Growing apart from someone you were once like siblings with is difficult.
Throughout the years, I’ve grown close to and then far apart from many people, all of whom have touched my life in some way. The ones I used to be super close to but do not even talk to anymore are still people I hold dear to my heart. I avidly ‘like/love’ everything they post on social media just to send the message that I still appreciate the role they have each played in my life, however transitory it was. Maybe it’s just romanticism and nostalgia, but I can’t imagine a day where I will stop supporting them through social media.
It’s interesting how social media allows us to send messages that way.
In the past, if you and a friend move to different cities and lose touch, that’s pretty much the end. Now we lose touch but never in totality. You can still creep on their lives and watch their highlight reels and throw them likes just to say, “You may not be around anymore and we may be totally different people who are very incompatible as friends now but you made my life so much brighter at one point and time and this is my way of letting you know I’ll never forget that.”
Ideally, instead of a like from afar, I’d just hit them up with a text or call or message. And with some people I can pick up right where we left off with no problem. But with a select few, there is little left besides awkwardness. Our values and priorities have diverged too much to a point where we don’t even share the same humor anymore. Imagine cracking a joke where nobody even fakes a laugh. That’s how it feels with some people from my past who I once could laugh-until-not-breathing with. And calling these people up to have a legit convo would mean having to confront the full magnitude of how irrelevant and uninteresting we now are to each other and that is even harder than accepting “we grew apart” because that confrontation comes with the risk that we might cut each other out entirely. Not making that call allows us to say, “Distance did this to us and if not for circumstances all would be well.” Making that call forces us to recognize, “We did this to each other, mutually gave up on our friendship, and now we don’t even like each other. It’s time for a final goodbye.” I can’t bring myself to do that.
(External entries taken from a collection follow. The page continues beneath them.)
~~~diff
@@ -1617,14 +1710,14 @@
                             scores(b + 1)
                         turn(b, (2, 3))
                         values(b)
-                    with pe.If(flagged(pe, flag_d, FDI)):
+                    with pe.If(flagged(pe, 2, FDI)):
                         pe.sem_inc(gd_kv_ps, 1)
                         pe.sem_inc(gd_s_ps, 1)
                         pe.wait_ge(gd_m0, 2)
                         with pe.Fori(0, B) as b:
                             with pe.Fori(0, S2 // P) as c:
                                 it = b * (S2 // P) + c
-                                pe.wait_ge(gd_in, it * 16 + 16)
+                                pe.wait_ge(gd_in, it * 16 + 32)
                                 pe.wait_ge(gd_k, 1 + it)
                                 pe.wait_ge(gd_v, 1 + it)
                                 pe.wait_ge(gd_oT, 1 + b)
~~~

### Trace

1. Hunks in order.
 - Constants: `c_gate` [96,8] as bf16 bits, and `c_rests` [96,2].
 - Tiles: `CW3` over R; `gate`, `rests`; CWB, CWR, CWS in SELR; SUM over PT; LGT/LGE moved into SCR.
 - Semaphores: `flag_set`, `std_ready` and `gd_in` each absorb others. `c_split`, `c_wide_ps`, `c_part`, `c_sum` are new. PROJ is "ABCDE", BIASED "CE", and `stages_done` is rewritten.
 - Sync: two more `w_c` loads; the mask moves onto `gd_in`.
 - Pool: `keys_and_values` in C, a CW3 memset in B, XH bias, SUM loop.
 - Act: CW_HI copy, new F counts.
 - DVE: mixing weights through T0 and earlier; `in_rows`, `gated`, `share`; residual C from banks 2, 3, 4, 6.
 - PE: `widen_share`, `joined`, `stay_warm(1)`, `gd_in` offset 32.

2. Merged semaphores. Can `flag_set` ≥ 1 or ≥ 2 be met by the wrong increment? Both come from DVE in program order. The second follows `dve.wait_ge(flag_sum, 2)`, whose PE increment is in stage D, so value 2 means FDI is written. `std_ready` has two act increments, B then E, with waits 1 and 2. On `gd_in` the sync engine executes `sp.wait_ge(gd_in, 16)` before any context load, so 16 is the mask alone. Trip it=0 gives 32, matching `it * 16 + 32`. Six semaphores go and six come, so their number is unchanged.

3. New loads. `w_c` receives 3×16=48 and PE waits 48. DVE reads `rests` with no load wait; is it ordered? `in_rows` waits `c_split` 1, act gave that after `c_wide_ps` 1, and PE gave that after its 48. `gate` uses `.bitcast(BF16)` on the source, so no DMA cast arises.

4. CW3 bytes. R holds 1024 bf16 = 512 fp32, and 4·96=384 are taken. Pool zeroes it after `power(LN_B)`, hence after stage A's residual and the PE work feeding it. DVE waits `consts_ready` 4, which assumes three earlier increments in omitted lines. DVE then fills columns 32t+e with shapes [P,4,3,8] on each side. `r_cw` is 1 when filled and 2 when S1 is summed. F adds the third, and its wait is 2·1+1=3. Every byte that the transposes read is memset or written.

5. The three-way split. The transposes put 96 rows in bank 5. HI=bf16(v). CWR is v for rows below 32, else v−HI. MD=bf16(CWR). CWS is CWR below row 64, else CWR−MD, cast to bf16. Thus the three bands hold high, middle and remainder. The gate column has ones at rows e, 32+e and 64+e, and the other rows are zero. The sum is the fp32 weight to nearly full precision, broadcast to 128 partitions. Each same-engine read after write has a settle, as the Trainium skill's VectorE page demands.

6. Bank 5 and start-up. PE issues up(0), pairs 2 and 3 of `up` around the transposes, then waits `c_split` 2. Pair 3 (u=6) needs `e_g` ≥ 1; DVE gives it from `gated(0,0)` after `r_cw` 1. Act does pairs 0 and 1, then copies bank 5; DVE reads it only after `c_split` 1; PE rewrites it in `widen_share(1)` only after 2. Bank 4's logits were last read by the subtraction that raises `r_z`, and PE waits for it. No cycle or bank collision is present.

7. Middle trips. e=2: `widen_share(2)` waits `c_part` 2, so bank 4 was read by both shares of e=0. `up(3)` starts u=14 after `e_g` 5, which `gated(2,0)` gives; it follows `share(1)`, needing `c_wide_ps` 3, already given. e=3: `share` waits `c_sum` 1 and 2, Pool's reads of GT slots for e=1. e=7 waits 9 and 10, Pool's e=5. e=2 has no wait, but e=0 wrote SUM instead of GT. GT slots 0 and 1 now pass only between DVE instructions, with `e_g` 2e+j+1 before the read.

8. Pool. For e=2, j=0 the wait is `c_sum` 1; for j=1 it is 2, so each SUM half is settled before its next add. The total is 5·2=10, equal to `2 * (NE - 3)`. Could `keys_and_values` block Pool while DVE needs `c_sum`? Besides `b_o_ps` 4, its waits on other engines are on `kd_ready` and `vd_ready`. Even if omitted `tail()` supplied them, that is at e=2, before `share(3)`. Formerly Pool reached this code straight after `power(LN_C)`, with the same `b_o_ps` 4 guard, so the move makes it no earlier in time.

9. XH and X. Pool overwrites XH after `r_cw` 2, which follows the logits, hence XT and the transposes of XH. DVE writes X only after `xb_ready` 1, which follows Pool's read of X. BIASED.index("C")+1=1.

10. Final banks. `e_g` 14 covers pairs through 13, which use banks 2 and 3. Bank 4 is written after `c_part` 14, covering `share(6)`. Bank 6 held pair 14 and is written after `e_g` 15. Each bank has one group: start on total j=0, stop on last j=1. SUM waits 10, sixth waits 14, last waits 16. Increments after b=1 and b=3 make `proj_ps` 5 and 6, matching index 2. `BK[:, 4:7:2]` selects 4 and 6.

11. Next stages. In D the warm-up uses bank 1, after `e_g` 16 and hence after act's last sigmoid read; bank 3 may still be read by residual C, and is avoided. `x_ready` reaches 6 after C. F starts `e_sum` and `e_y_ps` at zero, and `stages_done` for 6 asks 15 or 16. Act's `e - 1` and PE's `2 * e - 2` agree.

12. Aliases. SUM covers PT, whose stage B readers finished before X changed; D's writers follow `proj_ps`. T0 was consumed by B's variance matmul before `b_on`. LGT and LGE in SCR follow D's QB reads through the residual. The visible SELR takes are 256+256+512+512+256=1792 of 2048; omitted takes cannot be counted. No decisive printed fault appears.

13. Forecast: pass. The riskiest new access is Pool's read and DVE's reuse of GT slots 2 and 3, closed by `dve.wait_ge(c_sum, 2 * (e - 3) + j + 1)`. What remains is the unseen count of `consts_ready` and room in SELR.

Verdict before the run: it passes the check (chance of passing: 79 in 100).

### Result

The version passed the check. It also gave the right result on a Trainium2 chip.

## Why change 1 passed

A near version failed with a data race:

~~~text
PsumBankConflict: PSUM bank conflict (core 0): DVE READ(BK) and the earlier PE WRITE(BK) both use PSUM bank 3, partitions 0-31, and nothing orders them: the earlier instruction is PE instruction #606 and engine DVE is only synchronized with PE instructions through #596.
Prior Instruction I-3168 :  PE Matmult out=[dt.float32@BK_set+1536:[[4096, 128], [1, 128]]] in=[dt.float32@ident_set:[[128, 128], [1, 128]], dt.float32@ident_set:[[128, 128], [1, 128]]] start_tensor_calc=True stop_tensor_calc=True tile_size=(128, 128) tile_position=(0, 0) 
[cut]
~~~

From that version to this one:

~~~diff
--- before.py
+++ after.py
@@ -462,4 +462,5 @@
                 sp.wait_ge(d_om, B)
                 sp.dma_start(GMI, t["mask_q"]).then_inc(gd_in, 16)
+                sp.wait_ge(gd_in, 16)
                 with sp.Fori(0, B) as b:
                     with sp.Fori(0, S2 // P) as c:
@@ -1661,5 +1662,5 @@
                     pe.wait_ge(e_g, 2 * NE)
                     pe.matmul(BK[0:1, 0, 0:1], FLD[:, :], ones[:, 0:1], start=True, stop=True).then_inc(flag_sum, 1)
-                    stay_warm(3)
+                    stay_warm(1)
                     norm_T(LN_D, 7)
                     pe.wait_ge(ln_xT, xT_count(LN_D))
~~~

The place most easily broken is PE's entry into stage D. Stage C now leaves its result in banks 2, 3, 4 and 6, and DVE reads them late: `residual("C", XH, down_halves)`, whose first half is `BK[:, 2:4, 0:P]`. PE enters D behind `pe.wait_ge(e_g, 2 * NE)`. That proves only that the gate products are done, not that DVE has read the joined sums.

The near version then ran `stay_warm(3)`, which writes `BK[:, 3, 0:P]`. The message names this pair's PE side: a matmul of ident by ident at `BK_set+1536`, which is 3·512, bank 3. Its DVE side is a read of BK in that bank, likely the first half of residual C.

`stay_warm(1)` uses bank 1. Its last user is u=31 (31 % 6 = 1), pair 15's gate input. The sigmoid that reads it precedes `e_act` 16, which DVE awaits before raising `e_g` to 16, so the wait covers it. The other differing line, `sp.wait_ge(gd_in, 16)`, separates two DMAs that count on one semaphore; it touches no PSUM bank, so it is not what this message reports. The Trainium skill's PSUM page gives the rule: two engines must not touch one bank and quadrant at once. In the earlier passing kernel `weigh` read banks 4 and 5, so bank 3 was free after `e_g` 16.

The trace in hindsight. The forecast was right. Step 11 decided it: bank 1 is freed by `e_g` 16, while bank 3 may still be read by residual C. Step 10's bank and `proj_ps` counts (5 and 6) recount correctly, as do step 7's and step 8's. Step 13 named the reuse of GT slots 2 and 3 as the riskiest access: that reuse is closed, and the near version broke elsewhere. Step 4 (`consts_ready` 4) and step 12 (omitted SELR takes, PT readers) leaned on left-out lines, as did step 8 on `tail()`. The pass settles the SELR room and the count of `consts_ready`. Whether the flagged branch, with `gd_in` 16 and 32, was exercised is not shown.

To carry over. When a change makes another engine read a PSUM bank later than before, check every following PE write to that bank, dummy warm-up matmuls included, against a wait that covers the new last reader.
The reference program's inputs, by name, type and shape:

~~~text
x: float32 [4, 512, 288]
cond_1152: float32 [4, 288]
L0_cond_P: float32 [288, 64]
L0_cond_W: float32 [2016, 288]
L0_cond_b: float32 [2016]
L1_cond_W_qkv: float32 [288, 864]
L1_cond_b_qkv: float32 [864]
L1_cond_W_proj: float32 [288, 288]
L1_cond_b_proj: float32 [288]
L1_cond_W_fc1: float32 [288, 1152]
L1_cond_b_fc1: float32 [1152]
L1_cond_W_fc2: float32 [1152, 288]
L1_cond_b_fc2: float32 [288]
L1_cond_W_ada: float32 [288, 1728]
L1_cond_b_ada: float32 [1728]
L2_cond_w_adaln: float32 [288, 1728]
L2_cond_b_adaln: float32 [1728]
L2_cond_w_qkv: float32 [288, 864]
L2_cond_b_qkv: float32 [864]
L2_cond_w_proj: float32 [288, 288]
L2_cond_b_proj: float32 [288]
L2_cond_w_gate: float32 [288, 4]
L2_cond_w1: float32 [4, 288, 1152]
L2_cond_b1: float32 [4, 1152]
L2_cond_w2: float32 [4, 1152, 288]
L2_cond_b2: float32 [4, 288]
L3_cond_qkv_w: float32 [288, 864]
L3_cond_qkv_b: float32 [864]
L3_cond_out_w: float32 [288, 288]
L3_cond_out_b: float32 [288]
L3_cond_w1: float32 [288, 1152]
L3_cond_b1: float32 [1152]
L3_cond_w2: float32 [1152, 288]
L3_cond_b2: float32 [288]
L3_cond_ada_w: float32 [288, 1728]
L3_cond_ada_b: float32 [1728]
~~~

She can’t bring herself to do that. We can’t bring each other to make that call and risk the worst case scenario we fear.
So we stay where we are, and ‘like’ from afar. We live with this faintly dreadful feeling that one day even that tiny morsel of support will stop, and the book on our story closed for good. One passive act of withholding a like and the heavy weight of that little action - it’s ... crazy. When/if that time comes, I hope we will be ready to face reality. In the meantime, I’ll hold off (or more accurately, hold on) for as long as I can. I’m not ready and not sure I’ll ever be.